> The current approach is clearly too restrictive and isn't satisfactory.
> Beyond the problems you mention, there really isn't a single standard for
> portability. Even 8.3 names aren't portable to systems which don't allow
> periods in names. A whole family of checkers is needed, giving various
> degrees of portability. Some should be supplied with the library, but
users
> also need to be able to provide their own.
> [...]

> <boost/filesystem/path.hpp> added this:
>
>     typedef bool (*is_portable_test)( string & candidate );
>
>     class scoped_portability_policy : noncopyable
>     {
>     public:
>       explicit scoped_portabiity_policy( is_portable_test f );
>       ~scoped_portabiity_policy();
>      };
>

I'm not sure 'portability' is the right word here.

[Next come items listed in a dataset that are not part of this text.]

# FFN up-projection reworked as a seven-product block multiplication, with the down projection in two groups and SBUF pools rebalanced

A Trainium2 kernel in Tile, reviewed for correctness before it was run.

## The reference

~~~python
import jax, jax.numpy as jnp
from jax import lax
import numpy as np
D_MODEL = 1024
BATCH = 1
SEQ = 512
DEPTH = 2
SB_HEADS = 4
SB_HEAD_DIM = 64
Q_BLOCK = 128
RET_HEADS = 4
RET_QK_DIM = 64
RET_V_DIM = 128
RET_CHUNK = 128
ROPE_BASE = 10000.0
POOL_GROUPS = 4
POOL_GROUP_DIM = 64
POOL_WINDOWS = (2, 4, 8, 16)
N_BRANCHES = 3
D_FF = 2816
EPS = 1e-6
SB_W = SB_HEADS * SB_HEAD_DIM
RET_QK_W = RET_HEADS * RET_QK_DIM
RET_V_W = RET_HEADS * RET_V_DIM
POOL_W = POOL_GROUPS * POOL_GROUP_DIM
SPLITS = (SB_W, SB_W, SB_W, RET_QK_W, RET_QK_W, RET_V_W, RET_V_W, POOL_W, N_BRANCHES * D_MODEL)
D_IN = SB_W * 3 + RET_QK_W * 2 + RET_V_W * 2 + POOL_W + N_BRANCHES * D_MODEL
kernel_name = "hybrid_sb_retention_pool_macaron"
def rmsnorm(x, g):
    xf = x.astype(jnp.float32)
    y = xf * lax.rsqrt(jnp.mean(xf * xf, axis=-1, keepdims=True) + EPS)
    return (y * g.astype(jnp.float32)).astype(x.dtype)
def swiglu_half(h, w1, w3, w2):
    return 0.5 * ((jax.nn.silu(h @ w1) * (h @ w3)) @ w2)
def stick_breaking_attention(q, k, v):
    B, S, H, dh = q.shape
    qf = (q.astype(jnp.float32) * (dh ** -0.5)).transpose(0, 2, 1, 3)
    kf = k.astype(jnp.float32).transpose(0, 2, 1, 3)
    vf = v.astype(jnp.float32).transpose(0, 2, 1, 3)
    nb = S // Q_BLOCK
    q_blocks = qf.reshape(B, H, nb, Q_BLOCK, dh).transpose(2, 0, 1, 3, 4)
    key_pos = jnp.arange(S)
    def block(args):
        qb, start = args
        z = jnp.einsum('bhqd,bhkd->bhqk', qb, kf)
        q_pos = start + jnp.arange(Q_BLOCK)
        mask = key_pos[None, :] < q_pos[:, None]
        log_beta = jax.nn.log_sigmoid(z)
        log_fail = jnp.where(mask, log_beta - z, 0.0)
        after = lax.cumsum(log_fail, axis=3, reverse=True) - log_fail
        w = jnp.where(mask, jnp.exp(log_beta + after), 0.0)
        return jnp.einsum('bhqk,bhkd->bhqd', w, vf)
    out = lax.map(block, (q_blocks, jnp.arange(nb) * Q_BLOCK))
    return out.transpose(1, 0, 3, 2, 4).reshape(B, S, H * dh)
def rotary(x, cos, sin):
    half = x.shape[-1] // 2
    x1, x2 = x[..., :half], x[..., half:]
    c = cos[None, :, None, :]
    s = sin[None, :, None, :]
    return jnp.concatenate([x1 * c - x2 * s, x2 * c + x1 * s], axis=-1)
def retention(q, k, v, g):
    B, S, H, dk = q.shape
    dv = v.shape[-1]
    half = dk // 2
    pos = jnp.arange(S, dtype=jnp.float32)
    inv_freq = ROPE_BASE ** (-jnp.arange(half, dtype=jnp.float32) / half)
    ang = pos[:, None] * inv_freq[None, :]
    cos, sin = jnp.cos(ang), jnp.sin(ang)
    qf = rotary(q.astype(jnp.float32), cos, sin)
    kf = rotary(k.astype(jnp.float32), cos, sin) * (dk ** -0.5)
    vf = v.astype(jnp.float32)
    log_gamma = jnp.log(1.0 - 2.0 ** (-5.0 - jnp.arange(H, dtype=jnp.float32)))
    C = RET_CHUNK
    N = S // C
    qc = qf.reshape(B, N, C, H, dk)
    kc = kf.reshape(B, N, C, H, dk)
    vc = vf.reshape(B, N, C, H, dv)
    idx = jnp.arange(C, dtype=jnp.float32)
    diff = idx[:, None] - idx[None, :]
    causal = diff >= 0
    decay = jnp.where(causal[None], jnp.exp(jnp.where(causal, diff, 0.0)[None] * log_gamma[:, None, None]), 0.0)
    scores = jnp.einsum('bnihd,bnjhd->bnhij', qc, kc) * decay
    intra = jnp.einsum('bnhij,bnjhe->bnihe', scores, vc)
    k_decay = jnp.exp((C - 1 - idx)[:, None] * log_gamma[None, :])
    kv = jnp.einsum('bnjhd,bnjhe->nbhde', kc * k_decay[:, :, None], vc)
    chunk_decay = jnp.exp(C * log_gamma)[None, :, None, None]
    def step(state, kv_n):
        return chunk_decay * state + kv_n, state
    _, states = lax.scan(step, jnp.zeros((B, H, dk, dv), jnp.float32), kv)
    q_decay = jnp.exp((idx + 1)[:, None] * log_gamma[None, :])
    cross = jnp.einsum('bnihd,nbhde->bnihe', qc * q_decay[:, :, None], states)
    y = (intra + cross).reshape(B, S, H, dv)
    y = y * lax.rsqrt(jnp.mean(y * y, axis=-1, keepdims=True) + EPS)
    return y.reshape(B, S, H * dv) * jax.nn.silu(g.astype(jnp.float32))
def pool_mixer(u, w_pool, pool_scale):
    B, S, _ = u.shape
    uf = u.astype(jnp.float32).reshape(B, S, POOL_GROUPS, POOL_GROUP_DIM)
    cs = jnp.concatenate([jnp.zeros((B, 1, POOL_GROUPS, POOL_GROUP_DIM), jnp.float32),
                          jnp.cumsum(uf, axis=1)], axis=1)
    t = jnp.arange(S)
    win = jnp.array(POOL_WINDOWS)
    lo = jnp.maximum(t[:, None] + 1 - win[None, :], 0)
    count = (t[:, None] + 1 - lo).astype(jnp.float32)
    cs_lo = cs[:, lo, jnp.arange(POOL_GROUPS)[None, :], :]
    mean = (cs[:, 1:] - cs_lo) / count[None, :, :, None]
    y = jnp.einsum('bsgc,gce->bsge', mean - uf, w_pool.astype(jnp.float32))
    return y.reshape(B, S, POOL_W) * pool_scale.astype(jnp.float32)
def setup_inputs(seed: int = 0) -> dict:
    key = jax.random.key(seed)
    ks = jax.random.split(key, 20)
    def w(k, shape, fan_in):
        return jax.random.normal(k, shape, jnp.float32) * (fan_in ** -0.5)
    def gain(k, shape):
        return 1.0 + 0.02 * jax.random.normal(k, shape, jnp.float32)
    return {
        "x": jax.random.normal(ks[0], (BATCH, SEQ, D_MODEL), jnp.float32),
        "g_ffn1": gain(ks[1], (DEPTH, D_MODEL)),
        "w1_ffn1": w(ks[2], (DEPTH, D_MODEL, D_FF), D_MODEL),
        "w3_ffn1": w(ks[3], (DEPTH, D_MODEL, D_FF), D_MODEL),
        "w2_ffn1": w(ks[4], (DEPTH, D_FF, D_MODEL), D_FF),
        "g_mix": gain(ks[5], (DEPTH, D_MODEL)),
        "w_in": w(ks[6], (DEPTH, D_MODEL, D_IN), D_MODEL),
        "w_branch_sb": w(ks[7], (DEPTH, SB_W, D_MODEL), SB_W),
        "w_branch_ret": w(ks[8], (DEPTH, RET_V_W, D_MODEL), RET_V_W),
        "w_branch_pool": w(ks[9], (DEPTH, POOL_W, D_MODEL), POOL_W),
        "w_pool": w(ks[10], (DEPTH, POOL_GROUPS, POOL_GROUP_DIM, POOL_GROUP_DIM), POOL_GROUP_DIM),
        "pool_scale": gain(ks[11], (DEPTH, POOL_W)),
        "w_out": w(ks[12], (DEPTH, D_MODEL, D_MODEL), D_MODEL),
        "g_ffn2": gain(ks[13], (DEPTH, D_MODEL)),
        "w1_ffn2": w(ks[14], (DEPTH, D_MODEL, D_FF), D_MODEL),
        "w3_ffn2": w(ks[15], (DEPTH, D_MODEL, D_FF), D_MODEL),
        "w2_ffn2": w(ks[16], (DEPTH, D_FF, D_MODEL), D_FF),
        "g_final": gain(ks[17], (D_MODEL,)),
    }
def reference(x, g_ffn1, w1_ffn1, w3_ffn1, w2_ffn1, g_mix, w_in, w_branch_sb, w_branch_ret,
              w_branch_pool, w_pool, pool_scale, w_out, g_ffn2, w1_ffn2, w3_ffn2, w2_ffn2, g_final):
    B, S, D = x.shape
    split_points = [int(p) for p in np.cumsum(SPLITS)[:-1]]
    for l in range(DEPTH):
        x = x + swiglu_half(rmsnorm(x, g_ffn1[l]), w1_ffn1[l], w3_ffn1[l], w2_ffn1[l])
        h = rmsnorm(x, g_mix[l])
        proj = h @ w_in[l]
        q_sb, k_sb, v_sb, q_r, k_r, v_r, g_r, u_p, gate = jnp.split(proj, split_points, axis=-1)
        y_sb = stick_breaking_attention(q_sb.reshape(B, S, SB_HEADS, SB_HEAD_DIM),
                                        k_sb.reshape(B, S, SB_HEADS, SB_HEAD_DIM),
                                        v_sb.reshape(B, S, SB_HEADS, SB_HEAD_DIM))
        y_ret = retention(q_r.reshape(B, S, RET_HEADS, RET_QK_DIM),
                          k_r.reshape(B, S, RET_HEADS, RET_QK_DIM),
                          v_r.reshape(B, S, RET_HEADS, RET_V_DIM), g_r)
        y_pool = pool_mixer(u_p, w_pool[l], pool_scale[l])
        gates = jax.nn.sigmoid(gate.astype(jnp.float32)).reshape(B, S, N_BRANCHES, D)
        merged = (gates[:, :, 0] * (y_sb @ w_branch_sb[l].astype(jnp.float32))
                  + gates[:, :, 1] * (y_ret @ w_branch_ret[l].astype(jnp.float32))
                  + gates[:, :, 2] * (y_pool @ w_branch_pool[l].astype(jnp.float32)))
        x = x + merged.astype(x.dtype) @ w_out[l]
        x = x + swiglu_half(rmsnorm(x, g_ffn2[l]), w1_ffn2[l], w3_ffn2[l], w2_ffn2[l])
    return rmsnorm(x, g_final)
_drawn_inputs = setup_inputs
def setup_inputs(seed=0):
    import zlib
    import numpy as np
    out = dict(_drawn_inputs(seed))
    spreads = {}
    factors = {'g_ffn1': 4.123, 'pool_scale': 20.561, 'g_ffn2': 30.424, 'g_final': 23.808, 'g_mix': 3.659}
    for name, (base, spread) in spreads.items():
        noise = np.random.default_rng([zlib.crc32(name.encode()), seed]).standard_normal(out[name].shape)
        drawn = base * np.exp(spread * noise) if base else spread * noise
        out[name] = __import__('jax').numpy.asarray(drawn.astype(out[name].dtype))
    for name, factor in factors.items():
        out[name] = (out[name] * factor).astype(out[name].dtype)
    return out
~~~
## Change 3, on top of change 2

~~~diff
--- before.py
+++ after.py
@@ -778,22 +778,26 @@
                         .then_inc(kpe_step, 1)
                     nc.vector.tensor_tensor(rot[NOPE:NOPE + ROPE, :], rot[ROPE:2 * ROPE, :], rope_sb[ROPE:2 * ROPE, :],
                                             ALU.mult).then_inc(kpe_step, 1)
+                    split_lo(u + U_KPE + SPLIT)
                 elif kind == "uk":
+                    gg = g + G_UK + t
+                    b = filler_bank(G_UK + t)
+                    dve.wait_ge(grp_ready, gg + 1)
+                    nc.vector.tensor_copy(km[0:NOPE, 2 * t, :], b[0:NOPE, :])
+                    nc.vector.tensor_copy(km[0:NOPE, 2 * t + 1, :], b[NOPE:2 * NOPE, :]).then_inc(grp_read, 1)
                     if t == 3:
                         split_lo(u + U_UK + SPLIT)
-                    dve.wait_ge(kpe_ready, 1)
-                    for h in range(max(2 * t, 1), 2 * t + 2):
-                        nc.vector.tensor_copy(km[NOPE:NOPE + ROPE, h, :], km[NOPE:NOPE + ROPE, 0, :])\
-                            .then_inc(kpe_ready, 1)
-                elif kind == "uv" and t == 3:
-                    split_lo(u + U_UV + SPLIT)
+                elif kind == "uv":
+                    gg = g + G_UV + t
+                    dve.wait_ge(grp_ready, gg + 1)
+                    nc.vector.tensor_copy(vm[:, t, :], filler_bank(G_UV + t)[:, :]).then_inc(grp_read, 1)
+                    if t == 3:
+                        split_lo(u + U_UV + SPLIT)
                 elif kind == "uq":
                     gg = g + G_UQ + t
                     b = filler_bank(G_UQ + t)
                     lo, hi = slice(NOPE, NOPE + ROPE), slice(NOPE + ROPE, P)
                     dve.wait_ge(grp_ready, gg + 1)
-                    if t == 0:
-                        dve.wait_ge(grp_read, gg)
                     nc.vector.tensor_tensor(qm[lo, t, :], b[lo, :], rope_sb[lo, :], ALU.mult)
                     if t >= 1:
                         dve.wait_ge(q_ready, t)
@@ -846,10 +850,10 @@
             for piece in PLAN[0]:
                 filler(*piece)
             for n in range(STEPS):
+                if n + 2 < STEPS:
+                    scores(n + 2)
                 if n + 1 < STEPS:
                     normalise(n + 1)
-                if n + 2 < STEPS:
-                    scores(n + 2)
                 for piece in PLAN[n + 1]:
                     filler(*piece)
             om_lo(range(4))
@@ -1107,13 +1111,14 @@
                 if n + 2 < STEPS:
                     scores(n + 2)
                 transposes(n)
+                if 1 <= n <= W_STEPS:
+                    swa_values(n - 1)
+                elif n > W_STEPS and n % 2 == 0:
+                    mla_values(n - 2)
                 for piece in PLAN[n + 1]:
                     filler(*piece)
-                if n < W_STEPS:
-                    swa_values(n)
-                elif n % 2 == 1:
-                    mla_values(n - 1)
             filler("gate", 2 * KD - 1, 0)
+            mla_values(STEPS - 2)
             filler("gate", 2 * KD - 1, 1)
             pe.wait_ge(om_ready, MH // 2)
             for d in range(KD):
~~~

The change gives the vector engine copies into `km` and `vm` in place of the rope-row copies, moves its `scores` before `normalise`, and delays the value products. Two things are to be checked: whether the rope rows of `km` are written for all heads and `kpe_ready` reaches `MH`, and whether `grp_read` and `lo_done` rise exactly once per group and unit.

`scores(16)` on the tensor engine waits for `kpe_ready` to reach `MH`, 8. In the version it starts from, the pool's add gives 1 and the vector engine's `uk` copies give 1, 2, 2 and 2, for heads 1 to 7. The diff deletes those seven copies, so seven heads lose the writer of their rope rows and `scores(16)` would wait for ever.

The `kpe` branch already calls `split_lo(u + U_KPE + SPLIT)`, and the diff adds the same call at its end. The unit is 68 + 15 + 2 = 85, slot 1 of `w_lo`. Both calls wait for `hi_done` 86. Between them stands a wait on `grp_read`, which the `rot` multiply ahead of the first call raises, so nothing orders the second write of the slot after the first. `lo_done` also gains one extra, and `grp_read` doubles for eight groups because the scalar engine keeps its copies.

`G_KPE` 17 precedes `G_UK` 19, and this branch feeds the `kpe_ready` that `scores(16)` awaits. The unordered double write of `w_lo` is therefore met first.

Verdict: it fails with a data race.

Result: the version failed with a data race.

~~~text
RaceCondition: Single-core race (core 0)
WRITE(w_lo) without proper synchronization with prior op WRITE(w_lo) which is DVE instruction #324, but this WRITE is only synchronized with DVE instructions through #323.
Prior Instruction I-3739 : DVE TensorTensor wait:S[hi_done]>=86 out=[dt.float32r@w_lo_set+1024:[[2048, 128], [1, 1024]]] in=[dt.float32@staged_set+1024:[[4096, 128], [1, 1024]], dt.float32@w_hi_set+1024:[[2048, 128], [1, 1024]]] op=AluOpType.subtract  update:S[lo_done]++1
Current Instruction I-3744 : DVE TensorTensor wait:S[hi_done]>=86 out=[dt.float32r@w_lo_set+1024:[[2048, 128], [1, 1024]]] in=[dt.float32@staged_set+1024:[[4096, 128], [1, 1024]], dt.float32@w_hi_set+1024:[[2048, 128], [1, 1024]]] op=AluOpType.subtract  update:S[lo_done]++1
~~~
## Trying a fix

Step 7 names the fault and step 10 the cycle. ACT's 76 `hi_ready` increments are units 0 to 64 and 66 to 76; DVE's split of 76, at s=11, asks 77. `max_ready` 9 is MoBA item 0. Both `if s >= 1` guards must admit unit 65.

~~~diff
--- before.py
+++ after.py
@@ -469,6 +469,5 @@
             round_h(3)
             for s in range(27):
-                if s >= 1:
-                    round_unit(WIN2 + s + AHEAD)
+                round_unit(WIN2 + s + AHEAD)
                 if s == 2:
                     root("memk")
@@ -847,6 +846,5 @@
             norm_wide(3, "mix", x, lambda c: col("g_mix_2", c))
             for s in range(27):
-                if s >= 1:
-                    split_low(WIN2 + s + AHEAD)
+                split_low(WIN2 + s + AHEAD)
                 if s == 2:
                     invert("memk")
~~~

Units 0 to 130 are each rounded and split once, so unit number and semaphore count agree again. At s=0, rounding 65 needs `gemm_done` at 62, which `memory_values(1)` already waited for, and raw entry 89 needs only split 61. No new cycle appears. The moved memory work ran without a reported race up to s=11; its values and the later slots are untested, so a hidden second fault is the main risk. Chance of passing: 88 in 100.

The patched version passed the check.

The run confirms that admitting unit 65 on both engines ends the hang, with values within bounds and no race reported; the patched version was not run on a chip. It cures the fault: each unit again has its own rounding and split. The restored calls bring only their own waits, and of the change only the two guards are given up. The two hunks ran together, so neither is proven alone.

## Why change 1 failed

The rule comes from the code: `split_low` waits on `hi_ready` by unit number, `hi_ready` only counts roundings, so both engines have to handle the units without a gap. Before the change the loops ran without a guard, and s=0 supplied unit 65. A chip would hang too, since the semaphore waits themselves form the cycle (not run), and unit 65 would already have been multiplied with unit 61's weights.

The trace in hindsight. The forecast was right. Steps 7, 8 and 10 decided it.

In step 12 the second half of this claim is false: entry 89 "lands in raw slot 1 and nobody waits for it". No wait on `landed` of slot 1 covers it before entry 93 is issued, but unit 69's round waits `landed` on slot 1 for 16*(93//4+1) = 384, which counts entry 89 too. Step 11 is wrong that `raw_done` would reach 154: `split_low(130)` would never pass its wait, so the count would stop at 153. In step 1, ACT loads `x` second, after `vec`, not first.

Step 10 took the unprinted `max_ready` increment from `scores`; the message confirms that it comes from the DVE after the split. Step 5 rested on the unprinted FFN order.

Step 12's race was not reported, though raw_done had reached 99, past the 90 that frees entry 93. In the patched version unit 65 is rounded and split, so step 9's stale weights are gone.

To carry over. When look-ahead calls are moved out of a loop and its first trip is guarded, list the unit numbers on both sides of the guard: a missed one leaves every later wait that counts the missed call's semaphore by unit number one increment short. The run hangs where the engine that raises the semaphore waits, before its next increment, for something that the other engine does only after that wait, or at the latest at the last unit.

Since it can be overridden by the user, maybe a better name would be:
is_legal_name_test - and the user can override it to suit its needs.

I don't quite like is_portable_test, since I assume there is only
one 'portability', not more (at least, this is what I think, when
discussing portability). For instance, when talking about a portable name,
I assume there is a clear definition of what that means to everybody
(and I don't assume users could/should override that ;).


That said, instead of a scoped portability policy, which will go rather
bad with thread-safety, maybe, just a simple
set_legal_name_policy( is_legal_name_test f); would look better.

Users would (should) set this in main(), while there are no more threads,
and it could play nicely with thread-safety as well.